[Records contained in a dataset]
*****
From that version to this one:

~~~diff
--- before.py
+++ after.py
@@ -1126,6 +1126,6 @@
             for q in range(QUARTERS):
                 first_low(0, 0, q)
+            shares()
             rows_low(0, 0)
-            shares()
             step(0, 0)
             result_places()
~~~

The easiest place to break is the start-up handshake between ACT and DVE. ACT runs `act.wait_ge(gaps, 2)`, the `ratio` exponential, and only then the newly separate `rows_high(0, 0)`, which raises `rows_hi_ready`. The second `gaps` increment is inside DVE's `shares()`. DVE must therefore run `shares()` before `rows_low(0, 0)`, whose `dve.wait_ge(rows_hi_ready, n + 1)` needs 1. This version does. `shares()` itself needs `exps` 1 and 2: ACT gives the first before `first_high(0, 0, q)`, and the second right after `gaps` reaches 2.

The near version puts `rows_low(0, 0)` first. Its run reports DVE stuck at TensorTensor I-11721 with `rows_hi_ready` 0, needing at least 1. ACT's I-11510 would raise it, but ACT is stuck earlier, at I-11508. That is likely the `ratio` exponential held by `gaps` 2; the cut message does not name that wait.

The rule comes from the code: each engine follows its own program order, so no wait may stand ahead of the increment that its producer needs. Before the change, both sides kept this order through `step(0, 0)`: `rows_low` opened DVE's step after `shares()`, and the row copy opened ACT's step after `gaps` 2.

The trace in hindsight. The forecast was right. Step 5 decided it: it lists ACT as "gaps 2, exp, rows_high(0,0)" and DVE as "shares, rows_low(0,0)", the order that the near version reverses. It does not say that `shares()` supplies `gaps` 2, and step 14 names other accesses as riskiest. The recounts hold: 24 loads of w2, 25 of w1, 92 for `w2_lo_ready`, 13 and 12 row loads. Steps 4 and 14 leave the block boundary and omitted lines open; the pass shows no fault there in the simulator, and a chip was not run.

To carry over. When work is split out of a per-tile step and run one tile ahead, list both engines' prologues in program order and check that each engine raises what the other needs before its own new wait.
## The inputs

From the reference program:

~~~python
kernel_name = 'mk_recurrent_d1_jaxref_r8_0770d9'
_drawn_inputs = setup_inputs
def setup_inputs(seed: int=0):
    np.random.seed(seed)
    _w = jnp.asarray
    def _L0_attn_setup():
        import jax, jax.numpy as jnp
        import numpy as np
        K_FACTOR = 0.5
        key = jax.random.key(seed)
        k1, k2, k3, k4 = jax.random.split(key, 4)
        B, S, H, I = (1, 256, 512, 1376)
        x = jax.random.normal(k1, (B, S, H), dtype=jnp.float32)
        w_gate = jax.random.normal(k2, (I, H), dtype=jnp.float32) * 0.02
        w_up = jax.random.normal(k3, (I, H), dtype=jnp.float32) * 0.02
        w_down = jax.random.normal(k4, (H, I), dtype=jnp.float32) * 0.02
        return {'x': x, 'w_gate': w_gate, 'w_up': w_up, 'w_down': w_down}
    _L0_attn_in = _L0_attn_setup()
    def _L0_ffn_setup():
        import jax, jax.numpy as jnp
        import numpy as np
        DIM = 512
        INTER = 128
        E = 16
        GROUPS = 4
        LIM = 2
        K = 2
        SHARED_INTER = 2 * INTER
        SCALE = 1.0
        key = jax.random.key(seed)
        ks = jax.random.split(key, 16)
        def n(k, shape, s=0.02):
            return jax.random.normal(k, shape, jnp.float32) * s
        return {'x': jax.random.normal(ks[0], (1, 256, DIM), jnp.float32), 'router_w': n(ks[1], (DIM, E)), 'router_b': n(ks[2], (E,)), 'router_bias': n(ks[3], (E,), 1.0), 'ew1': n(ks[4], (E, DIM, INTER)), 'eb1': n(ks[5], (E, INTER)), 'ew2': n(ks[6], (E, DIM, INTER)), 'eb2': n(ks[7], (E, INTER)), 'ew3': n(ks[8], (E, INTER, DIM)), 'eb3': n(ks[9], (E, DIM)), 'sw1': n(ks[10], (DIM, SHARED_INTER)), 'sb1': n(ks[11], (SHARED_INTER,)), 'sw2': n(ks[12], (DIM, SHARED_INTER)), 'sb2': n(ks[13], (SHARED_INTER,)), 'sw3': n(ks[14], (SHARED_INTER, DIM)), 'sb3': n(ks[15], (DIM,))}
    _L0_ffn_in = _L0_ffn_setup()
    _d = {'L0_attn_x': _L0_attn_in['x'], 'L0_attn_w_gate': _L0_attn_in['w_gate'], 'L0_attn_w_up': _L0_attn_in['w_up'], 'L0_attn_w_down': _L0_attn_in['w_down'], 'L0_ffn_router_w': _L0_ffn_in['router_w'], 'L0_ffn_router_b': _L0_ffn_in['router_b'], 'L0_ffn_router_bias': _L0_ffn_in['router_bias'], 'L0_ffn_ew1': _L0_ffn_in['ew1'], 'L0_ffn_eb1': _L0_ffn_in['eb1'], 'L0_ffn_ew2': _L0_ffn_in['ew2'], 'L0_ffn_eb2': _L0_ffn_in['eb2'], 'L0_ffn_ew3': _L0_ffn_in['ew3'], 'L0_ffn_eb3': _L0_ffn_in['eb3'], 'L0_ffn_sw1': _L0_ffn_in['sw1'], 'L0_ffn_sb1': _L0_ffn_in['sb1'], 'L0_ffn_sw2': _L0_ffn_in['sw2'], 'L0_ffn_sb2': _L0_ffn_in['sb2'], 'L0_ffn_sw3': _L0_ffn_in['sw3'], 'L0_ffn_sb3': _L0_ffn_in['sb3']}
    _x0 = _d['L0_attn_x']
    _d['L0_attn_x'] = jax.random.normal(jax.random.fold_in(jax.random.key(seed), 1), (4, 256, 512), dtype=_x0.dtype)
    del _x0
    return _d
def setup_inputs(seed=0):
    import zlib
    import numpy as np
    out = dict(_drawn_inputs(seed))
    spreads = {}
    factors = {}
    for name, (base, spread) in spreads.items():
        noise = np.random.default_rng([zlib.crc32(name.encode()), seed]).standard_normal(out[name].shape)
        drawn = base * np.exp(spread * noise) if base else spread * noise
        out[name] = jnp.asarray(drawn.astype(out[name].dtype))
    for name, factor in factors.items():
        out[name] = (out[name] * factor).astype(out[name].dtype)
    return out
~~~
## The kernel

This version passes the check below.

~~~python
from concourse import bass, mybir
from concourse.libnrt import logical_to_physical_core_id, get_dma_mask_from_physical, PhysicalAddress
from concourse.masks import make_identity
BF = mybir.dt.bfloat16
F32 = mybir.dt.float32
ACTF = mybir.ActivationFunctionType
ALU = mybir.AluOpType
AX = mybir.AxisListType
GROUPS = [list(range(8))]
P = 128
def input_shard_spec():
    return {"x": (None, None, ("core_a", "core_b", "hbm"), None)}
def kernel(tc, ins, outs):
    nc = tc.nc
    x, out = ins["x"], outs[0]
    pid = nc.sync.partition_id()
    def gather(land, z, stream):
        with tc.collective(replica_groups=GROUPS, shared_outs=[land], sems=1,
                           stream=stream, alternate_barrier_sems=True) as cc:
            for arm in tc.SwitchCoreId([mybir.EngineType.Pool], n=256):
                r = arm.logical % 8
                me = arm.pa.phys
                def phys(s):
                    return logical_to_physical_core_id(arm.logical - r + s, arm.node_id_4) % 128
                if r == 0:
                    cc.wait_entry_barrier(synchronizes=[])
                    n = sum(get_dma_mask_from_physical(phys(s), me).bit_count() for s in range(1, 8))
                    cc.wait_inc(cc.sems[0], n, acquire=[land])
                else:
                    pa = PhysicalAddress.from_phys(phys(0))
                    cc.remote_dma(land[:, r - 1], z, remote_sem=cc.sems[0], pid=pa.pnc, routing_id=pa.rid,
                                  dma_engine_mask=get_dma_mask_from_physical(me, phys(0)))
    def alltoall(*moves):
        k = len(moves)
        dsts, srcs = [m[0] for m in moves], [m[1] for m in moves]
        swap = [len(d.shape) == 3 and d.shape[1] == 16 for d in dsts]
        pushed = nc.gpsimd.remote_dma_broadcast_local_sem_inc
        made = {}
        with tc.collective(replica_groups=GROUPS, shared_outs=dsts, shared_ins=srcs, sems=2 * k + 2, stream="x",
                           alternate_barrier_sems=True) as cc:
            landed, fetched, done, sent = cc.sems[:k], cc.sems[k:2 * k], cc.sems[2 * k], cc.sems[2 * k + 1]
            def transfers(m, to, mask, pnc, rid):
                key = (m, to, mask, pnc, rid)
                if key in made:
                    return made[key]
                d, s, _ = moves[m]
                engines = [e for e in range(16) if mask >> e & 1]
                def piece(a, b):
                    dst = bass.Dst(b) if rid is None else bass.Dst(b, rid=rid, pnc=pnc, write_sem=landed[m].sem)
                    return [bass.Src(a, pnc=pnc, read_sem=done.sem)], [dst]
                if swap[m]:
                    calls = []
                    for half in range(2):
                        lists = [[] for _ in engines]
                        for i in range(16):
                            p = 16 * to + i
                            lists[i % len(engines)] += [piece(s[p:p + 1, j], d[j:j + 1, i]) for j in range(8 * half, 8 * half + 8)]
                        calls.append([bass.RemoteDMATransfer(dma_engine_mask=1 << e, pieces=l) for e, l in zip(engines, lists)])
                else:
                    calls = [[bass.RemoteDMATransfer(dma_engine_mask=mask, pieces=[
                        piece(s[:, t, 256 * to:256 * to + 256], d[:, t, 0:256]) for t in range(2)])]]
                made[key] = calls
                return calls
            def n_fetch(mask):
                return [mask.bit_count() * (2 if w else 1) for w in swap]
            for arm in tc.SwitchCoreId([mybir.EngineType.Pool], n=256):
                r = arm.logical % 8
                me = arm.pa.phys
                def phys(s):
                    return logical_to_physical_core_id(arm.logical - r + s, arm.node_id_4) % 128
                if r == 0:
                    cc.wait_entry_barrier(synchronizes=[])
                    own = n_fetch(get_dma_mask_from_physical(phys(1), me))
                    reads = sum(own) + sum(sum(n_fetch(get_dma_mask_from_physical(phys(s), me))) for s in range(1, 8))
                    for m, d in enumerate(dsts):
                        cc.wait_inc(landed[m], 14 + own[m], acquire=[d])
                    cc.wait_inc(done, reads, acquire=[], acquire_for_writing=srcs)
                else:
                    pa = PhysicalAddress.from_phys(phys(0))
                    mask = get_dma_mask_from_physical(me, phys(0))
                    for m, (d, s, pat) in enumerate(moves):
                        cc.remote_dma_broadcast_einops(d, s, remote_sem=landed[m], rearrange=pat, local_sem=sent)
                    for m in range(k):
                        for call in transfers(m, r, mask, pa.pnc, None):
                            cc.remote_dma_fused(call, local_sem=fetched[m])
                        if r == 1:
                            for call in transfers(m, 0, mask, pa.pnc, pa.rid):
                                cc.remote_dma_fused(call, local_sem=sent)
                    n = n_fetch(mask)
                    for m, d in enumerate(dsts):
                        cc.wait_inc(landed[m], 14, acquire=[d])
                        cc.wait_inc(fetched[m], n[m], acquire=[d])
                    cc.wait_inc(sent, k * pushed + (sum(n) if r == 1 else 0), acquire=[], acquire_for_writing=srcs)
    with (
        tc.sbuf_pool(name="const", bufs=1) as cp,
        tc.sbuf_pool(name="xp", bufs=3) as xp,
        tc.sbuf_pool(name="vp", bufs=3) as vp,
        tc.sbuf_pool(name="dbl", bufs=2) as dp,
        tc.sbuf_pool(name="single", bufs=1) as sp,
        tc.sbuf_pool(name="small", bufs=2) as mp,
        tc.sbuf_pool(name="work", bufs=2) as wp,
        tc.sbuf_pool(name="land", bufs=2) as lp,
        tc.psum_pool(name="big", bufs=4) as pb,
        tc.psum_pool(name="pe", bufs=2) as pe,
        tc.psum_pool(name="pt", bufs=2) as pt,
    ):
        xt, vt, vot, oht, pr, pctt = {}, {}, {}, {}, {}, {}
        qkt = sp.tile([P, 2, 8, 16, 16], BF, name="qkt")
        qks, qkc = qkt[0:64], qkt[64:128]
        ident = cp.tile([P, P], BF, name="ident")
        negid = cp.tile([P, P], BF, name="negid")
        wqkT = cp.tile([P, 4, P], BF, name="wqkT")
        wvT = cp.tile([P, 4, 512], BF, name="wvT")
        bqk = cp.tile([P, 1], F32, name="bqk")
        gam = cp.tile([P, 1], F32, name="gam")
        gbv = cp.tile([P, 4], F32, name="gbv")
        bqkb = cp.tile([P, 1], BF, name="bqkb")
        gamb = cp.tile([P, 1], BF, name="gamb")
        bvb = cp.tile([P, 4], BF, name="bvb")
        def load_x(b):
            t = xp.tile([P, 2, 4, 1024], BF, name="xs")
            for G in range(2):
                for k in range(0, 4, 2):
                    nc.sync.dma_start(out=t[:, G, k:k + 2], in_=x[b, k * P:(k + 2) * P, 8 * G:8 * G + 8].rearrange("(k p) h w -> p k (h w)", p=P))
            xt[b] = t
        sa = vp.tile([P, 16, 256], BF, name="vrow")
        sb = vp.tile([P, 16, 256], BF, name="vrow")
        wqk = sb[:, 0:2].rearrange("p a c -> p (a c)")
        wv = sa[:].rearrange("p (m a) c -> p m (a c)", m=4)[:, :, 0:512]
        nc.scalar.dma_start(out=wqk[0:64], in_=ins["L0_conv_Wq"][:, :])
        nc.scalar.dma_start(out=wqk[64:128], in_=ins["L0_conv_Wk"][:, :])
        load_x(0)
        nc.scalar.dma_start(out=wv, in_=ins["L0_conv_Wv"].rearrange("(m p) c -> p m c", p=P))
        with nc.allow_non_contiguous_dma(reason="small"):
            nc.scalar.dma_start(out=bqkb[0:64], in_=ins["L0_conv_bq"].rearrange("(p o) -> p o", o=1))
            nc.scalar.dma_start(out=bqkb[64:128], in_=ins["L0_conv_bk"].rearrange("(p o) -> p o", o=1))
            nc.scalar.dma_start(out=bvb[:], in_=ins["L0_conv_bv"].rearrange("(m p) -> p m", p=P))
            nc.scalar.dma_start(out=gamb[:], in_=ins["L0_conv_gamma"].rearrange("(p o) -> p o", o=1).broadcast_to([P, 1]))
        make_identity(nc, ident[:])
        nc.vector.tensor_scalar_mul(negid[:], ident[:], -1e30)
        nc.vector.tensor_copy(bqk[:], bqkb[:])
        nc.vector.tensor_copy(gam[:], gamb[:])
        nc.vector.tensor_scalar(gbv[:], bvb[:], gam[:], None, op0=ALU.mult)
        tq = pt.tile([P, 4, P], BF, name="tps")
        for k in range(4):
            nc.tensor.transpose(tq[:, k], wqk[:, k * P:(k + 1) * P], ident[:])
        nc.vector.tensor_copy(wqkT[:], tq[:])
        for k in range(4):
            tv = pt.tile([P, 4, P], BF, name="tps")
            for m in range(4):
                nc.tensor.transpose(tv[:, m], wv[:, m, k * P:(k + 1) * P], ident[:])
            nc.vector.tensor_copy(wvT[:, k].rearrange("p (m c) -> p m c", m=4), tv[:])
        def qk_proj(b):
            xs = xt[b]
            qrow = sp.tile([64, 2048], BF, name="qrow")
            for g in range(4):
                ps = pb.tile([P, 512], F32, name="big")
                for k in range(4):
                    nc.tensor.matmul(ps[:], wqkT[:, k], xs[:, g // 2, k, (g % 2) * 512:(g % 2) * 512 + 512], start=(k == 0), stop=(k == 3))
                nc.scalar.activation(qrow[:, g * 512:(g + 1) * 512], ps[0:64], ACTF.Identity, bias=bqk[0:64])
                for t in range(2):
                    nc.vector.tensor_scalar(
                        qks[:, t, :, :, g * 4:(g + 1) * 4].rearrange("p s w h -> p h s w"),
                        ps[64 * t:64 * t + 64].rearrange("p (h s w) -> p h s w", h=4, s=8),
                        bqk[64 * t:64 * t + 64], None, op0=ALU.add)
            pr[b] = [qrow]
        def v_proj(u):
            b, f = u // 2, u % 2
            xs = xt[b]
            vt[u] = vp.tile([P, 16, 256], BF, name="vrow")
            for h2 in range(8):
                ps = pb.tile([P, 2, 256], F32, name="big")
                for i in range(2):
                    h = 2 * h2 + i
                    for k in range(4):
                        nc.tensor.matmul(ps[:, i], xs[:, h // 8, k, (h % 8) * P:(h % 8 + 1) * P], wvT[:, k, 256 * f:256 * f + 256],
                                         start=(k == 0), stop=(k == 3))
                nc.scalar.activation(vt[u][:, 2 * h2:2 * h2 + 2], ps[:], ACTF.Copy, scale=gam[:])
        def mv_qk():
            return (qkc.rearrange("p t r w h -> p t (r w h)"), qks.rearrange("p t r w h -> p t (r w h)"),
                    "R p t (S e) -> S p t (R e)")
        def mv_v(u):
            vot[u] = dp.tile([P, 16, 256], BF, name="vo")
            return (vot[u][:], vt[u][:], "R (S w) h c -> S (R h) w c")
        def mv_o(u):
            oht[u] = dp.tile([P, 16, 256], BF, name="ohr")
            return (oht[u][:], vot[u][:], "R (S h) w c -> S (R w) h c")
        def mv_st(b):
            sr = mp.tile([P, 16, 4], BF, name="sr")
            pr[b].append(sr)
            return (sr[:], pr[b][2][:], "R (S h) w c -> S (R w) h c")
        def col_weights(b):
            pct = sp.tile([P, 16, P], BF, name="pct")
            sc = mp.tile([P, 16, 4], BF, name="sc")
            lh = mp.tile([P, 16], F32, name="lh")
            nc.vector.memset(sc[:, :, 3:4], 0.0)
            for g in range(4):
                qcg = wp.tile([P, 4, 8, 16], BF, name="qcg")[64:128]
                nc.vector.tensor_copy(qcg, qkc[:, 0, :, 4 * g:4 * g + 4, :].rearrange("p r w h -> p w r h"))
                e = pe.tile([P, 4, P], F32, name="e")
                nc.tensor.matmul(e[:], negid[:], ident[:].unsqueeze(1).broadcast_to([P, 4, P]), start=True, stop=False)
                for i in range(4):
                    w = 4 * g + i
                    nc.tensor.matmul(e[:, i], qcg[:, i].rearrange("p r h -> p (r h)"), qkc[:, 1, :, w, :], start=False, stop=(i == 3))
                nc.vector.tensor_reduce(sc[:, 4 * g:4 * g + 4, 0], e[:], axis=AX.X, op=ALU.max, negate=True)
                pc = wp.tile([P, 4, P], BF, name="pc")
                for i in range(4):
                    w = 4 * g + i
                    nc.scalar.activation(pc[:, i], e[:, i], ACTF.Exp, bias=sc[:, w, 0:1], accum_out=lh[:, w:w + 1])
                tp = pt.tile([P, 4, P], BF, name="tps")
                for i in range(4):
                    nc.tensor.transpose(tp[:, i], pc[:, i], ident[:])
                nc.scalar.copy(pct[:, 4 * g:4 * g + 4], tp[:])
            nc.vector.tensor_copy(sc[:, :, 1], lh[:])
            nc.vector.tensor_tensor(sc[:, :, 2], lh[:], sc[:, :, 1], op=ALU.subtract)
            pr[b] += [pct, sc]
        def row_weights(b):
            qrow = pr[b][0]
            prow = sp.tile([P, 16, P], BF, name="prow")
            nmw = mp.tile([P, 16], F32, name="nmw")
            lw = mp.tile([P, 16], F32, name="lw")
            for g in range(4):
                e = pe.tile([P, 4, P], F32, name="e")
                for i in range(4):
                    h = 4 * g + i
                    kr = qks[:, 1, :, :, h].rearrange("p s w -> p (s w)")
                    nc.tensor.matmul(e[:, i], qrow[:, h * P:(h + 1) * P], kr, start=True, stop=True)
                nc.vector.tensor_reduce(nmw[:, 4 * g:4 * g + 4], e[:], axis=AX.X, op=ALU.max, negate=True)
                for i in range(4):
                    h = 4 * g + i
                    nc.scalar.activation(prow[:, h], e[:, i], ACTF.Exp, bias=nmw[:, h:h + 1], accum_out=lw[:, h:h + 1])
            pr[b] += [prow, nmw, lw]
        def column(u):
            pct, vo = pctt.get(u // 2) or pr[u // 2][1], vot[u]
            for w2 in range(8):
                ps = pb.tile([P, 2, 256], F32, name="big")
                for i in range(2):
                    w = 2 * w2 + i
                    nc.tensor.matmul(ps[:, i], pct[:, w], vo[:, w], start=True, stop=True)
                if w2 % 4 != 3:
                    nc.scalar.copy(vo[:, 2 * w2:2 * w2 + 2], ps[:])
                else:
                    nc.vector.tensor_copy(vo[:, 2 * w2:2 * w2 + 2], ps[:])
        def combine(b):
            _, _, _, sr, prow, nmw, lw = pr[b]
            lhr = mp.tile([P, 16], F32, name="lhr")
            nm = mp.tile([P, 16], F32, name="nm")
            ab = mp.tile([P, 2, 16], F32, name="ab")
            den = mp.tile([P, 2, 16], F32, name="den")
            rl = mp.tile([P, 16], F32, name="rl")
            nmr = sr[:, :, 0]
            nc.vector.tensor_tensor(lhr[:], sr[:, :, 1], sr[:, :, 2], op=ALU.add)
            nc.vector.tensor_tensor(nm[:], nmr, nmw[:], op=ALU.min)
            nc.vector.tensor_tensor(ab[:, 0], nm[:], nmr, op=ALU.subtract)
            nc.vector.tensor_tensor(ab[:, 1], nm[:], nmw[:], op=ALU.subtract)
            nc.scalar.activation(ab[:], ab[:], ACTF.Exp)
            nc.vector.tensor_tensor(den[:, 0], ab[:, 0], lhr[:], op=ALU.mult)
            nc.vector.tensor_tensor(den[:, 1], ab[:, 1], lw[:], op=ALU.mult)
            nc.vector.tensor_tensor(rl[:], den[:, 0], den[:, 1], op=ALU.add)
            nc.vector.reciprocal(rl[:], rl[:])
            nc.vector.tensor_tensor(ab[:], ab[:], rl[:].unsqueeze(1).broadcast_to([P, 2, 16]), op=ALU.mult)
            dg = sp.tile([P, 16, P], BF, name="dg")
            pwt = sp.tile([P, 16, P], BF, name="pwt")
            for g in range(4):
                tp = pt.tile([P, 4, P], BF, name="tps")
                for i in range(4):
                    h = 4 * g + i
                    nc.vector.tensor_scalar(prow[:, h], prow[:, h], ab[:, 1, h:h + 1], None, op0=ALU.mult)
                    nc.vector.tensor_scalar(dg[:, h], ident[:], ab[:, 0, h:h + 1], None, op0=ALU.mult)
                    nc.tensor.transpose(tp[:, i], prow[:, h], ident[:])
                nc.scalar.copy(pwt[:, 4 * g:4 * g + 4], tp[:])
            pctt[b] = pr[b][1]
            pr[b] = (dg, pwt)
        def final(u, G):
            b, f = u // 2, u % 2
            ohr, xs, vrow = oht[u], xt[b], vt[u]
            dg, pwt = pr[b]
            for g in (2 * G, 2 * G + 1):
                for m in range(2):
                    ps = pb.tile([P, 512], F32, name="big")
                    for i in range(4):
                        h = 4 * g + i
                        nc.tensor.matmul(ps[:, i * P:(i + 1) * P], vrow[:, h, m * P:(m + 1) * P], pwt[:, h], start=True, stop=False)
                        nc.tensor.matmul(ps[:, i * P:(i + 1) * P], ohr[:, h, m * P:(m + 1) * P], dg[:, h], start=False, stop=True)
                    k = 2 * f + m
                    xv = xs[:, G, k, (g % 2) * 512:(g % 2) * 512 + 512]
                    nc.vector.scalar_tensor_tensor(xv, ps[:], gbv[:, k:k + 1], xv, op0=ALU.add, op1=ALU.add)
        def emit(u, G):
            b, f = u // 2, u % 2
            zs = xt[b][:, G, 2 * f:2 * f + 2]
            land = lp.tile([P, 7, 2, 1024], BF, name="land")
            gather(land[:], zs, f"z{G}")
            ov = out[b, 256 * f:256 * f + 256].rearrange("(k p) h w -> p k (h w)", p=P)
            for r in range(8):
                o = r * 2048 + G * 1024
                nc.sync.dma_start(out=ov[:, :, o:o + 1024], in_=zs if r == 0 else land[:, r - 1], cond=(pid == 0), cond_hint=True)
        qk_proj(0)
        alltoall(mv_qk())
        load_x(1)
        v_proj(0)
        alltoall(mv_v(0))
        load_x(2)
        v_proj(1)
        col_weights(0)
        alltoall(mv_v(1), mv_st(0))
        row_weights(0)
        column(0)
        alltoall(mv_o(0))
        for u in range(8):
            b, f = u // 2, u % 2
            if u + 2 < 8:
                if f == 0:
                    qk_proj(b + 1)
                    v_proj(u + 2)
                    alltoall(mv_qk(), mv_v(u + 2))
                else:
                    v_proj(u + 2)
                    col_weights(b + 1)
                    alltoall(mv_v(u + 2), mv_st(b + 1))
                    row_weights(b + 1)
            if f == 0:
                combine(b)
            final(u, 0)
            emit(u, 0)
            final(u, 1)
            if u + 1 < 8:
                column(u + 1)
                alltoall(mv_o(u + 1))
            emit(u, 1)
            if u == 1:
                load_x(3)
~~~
*****
- _Activity_:
All lines above that contain "mybir" are required in the answer.

- _Answer to the problem_:
from concourse import bass, mybir
BF = mybir.dt.bfloat16
F32 = mybir.dt.float32
ACTF = mybir.ActivationFunctionType
ALU = mybir.AluOpType
AX = mybir.AxisListType
            for arm in tc.SwitchCoreId([mybir.EngineType.Pool], n=256):
            for arm in tc.SwitchCoreId([mybir.EngineType.Pool], n=256):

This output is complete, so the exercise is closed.